Lest Arquilla be thought as a Reagan cheerleader here, he also points to the failings in Reagan's strategy, failings that have made us far less able to deal with terrorism.
Allowing Pakistan to develop nuclear weapons. This failure arose from Reagan's need to accommodate Pakistan as it helped to support the Afghan muhajadeen against the Soviet incursion. Yet Pakistan's nuclear development led to the rise of the AQ Khan network and North Korean proliferation, as well as the possibility of nuclear weapons being taken by terrorist networks (p.222). Unfortunately, Arquilla adds, Reagan's successors have followed his lead.
Turning the concept of waging a war on terror into practical policy initiatives. Here, Arquilla uses "war on terror" to mean addressing asymmetric warfare – something that the US military is not well optimized or prepared to do, since it was shaped by Reagan's Defense Secretary Cap Weinberger to fight conventional wars. Weinberger preferred to take on terrorism using conventional forces. Reagan's Secretary of State George Shultz preferred covert special operations forces – the forces that were used with such success in Afghanistan under George W. Bush's administration. "Had Reagan's choice been to launch an irregular war on terror more than twenty years ago, the odds are that al Qaeda and other networks would not have become the potent threats they are today," Arquilla argues (p.223). Again, Reagan's successors have all followed this path.

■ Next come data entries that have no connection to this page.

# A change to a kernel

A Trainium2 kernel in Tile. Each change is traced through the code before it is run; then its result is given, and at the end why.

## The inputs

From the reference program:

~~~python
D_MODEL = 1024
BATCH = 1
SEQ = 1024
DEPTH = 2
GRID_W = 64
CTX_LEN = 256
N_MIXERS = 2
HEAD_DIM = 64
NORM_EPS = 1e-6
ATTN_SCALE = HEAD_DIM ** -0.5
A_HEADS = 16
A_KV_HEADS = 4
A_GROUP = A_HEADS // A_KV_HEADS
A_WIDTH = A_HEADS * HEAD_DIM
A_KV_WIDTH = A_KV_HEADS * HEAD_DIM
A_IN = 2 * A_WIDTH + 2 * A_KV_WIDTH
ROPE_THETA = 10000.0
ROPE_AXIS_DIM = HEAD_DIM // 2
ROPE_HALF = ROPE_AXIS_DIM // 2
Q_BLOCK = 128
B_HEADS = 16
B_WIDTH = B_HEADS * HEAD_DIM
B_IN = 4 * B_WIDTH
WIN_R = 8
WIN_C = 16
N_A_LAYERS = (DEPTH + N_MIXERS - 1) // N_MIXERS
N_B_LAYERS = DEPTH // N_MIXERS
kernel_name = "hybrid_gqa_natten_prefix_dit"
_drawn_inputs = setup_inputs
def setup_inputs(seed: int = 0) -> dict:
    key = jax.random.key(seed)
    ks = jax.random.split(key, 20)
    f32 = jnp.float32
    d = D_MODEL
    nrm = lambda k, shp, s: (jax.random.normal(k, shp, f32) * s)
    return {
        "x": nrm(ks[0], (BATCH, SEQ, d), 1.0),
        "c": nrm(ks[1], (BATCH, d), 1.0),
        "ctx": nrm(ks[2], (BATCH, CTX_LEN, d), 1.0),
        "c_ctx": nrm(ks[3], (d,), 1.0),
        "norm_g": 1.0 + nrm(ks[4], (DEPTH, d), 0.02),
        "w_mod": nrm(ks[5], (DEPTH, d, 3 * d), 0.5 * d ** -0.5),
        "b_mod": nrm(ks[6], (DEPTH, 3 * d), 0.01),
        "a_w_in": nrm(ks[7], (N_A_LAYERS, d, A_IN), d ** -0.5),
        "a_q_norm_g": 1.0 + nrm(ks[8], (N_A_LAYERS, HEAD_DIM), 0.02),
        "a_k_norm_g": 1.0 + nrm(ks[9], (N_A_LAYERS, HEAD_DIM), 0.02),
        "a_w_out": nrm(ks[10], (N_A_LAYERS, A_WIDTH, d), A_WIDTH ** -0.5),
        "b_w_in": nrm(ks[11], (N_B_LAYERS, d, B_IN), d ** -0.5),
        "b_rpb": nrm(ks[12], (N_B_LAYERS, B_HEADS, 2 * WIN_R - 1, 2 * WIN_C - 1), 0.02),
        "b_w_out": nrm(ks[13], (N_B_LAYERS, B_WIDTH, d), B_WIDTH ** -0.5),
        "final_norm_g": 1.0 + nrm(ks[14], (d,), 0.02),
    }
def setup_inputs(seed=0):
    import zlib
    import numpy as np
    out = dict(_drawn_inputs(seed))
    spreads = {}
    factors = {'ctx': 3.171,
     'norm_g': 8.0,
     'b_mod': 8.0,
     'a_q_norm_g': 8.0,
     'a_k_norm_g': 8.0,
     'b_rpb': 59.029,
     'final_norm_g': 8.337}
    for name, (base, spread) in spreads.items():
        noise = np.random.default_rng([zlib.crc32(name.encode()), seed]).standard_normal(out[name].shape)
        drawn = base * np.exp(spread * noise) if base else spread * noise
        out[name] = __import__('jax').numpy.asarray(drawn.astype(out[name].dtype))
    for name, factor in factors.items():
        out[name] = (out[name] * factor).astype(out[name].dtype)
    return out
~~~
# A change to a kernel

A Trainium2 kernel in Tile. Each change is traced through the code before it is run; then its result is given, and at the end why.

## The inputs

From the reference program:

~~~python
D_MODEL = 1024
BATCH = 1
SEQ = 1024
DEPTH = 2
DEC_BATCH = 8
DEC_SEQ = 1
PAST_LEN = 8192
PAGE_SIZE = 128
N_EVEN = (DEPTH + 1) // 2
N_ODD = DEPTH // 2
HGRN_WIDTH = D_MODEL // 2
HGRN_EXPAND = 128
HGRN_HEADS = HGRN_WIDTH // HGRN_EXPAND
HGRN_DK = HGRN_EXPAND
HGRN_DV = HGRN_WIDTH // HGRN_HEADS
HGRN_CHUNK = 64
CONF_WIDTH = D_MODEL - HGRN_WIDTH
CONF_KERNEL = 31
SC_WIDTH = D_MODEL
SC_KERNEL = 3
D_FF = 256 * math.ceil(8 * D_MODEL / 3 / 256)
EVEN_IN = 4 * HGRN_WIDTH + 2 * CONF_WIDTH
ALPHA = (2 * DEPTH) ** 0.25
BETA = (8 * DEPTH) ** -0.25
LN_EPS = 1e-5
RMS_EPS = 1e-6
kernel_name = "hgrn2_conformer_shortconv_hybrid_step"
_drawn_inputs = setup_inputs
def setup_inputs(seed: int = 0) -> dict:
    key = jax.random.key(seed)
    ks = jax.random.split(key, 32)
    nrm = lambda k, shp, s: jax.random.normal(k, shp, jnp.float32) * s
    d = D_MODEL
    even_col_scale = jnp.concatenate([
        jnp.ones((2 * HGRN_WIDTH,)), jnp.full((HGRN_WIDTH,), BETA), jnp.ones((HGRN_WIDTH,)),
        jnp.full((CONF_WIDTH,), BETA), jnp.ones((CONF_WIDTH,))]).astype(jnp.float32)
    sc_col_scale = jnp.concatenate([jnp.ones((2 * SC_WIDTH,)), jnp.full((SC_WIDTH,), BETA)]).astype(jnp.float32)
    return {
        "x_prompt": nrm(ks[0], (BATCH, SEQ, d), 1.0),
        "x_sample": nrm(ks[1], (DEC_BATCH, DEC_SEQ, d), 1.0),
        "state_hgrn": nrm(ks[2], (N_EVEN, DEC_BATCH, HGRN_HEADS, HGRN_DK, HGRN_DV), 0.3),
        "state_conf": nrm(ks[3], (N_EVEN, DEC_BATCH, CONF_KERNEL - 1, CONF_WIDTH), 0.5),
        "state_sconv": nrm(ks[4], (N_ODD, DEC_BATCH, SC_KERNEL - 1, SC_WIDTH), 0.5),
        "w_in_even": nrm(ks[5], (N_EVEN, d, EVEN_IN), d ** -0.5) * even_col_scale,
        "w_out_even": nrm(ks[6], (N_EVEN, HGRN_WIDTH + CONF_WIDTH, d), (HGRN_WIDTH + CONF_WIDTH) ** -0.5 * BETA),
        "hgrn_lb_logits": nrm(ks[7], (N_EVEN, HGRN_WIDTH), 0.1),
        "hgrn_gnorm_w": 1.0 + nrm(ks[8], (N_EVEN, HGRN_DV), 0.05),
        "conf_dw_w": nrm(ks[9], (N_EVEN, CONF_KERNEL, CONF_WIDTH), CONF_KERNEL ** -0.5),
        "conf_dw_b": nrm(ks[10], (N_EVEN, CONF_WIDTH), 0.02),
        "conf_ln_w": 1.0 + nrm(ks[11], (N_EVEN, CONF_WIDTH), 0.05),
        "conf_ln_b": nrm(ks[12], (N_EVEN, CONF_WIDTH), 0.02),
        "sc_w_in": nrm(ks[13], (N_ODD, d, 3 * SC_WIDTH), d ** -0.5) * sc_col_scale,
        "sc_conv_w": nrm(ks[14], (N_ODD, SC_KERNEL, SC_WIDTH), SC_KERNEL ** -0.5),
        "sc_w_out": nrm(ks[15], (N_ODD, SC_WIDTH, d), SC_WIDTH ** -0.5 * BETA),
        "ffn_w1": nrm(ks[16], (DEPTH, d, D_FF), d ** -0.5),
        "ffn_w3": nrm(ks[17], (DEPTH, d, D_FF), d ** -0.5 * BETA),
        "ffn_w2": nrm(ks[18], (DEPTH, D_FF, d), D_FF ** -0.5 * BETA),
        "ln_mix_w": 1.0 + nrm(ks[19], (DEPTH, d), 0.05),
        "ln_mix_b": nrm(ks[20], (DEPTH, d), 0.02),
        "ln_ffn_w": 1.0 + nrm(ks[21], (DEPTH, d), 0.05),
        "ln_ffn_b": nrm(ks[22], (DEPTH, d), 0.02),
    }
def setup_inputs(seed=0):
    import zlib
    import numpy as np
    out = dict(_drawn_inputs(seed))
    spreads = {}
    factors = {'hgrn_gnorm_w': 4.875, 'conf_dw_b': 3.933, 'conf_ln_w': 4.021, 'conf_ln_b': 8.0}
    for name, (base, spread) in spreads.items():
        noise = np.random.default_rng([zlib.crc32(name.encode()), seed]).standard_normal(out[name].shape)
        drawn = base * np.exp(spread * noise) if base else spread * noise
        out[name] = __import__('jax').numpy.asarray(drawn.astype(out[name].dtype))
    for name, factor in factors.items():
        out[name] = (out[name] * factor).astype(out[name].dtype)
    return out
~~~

Reagan's revitalization of the military gave the Pentagon free reign. This "resulted in a reaffirmation of the most traditional views of strategy and warfare at a time when the need to anticipate the rise of irregular adversaries was acute" (p.225). Reagan thus built a military optimized for a type of warfare that is "ever less likely to occur," and his successors have followed suit (p.225). Forces have been too large for their jobs.
Nevertheless, Arquilla makes a compelling case for Reagan's presidency as a transformative one, a presidency that in terms of strategy was driven by ideas rather than ideology. In the main text, Arquilla goes into great detail about how Reagan's actions were essential for spurring the collapse of the Soviet Union, taking on critics who have claimed the USSR would have collapsed even without Reagan's influence; how Reagan introduced essential ideas of informational strategy, drawing on his experience in the media; and other wrinkles. For many of my readers, these arguments will go against long-held assumptions about the Reagan presidency. But Arquilla limits his claims, supports them, and evaluates the results evenhandedly. If you're interested in strategy, in asymmetric warfare, or in informational strategy (the most direct connection to rhetoric), his book is worth a read.
A personal note. Reagan was president until 1988; I graduated from high school in 1987. As a high schooler, I had a surface understanding of the foreign policy challenges at the time, and a somewhat deeper appreciation for Soviet totalitarianism once I read Solzhenitsyn's The Gulag Archipelago just before my senior year. And like many who grew up in the 1980s, I was pleasantly surprised to make it through high school without being incinerated in a nuclear holocaust. Arquilla's book has given me a better understanding of the challenges we faced during that decade, and a better appreciation of the challenges we face during this current time.